The California State Senate has recently passed legislation aimed at regulating the development and training of advanced AI models. The Safe and Secure Innovation for Frontier Artificial Intelligence Models Act, designed to prevent the misuse of AI for malicious purposes, has sparked significant debate. Developers argue that this bill could hinder innovation, while supporters believe it is a necessary step to ensure AI safety.
The Drive for AI Regulation
Introduced by State Sen. Scott Weiner in February, SB 1047 is currently under review in the Assembly. Recent amendments clarified several points of confusion but also ensured that the law would primarily target the largest AI developers, such as Anthropic, Google DeepMind, OpenAI, and Meta. The Assembly is set to vote on the bill in August.
SB 1047 seeks to make large-scale AI developers accountable for ensuring their models do not pose critical threats. These threats include creating weapons of mass destruction, causing significant financial damage through cyberattacks, or autonomous actions resulting in severe harm. Developers must incorporate “kill switches” to disable their models if necessary.
The legislation applies to AI models trained using more than 10^26 integer or floating-point operations (FLOPS), costing over $100 million. This targets the largest and most costly AI models, using the same metric referenced in the Biden Administration’s AI Executive Order. Developers must submit annual compliance certifications and report AI safety incidents to a newly established Frontier Model Division within California’s Department of Technology.
Balancing Safety and Innovation
The discussion around SB 1047 highlights the challenge of regulating advanced AI without stifling innovation. The bill is designed to prevent potential harm while not imposing excessive burdens on developers. It requires developers to implement basic safety measures and does not hold them strictly liable for damages unless they fail to take reasonable precautions or falsely report model capabilities.
AI safety advocates support the bill, though some argue it doesn’t go far enough in protecting the public. They insist that AI, like any other industry, needs regulation to ensure safety. However, developers worry that the bill might limit open foundation model development and fine-tuning. Foundation models are large-scale AI systems capable of various tasks, while open models allow users to modify algorithmic parameters.
Industry Concerns and Resistance
Opposition to SB 1047 includes TechNet, a network of tech companies such as Anthropic, Apple, Google, Meta, and OpenAI, as well as the California Chamber of Commerce. Critics argue that developers cannot foresee all potential misuse of their models and that state regulations might conflict with future federal rules, creating additional burdens.
Despite these concerns, the immediate impact on innovation seems limited, as the number of companies affected in the short term is small. Much of the private sector’s worry is about future regulatory burdens on smaller companies.

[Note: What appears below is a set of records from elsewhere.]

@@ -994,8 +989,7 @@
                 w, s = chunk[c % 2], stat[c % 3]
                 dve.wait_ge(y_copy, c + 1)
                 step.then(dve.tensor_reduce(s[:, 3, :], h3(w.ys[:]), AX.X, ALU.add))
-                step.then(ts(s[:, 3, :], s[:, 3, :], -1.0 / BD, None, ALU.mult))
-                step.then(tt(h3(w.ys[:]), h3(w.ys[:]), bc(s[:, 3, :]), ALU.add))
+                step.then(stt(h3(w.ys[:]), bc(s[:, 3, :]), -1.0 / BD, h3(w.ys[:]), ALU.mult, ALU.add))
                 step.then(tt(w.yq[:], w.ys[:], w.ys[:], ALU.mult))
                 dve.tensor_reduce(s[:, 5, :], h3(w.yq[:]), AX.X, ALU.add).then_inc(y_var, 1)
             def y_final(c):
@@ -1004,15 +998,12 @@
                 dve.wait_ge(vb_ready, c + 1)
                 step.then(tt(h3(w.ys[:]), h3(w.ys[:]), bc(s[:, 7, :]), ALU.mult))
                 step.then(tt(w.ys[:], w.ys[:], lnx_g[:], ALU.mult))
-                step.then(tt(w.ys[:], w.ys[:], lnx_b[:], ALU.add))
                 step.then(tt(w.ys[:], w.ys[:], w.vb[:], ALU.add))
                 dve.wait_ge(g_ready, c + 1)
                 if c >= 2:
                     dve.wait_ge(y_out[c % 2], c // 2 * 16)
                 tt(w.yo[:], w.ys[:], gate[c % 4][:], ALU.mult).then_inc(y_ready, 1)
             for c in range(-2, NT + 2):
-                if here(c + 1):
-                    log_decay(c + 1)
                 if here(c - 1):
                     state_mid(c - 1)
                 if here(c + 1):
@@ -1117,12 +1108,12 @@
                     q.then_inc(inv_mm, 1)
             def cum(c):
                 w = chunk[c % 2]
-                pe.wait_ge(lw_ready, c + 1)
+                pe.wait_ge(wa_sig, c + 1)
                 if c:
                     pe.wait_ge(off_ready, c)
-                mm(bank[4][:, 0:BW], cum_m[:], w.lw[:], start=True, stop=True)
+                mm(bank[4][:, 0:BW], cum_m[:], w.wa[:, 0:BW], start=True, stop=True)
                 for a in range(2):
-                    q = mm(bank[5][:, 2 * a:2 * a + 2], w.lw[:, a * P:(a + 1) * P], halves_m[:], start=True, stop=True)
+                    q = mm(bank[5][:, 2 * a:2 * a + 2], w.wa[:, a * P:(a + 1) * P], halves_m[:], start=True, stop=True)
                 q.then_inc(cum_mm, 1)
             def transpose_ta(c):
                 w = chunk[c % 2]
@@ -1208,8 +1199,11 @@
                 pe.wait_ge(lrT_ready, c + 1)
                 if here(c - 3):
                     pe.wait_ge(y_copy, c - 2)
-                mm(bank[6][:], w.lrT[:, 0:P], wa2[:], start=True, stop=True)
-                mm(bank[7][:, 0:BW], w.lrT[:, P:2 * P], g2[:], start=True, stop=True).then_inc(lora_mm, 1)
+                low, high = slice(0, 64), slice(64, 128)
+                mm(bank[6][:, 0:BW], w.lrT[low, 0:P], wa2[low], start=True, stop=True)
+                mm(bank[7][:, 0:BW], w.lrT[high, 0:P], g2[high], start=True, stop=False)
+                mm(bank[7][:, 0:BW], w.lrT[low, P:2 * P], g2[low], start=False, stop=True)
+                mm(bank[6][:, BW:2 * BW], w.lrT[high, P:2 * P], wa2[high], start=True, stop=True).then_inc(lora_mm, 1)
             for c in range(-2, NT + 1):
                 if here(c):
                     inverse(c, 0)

Transitioning from Voluntary to Mandatory Regulation
SB 1047’s shift from voluntary self-regulation to mandatory legal liability has sparked significant debate. Federal AI regulation has so far relied on voluntary compliance and agency guidelines. For example, President Biden’s summit with tech executives and the National Institute of Standards and Technology’s AI risk management framework are voluntary.
Soft law mechanisms are practical when government resources and expertise are limited. Policymakers often struggle to keep up with technological advancements, leading to slower regulatory processes. As SB 1047 moves from soft law to legal liability, the opposition may signal future challenges for similar transitions at the federal level.
Crafting Future-Proof Legislation
SB 1047 attempts to create forward-looking legislation by using broader definitions to avoid overly prescriptive risk mitigation. However, this has allowed opponents to speculate about potential harsh enforcement. Consequently, a clause that would have covered more efficient future models was removed, reducing the bill’s applicability to small businesses and researchers.
Ultimately, SB 1047 is likely to remain contentious as it progresses through legislative channels. The debate around this bill underscores the complexity of creating agile, effective AI regulation. As broader regulatory discussions continue across the United States, policymakers must balance innovation with safety.
This episode highlights the difficulty of crafting legislation that keeps pace with technological advancements while ensuring public safety. As AI technology continues to evolve, the challenge for regulators will be to create policies that protect society without stifling innovation.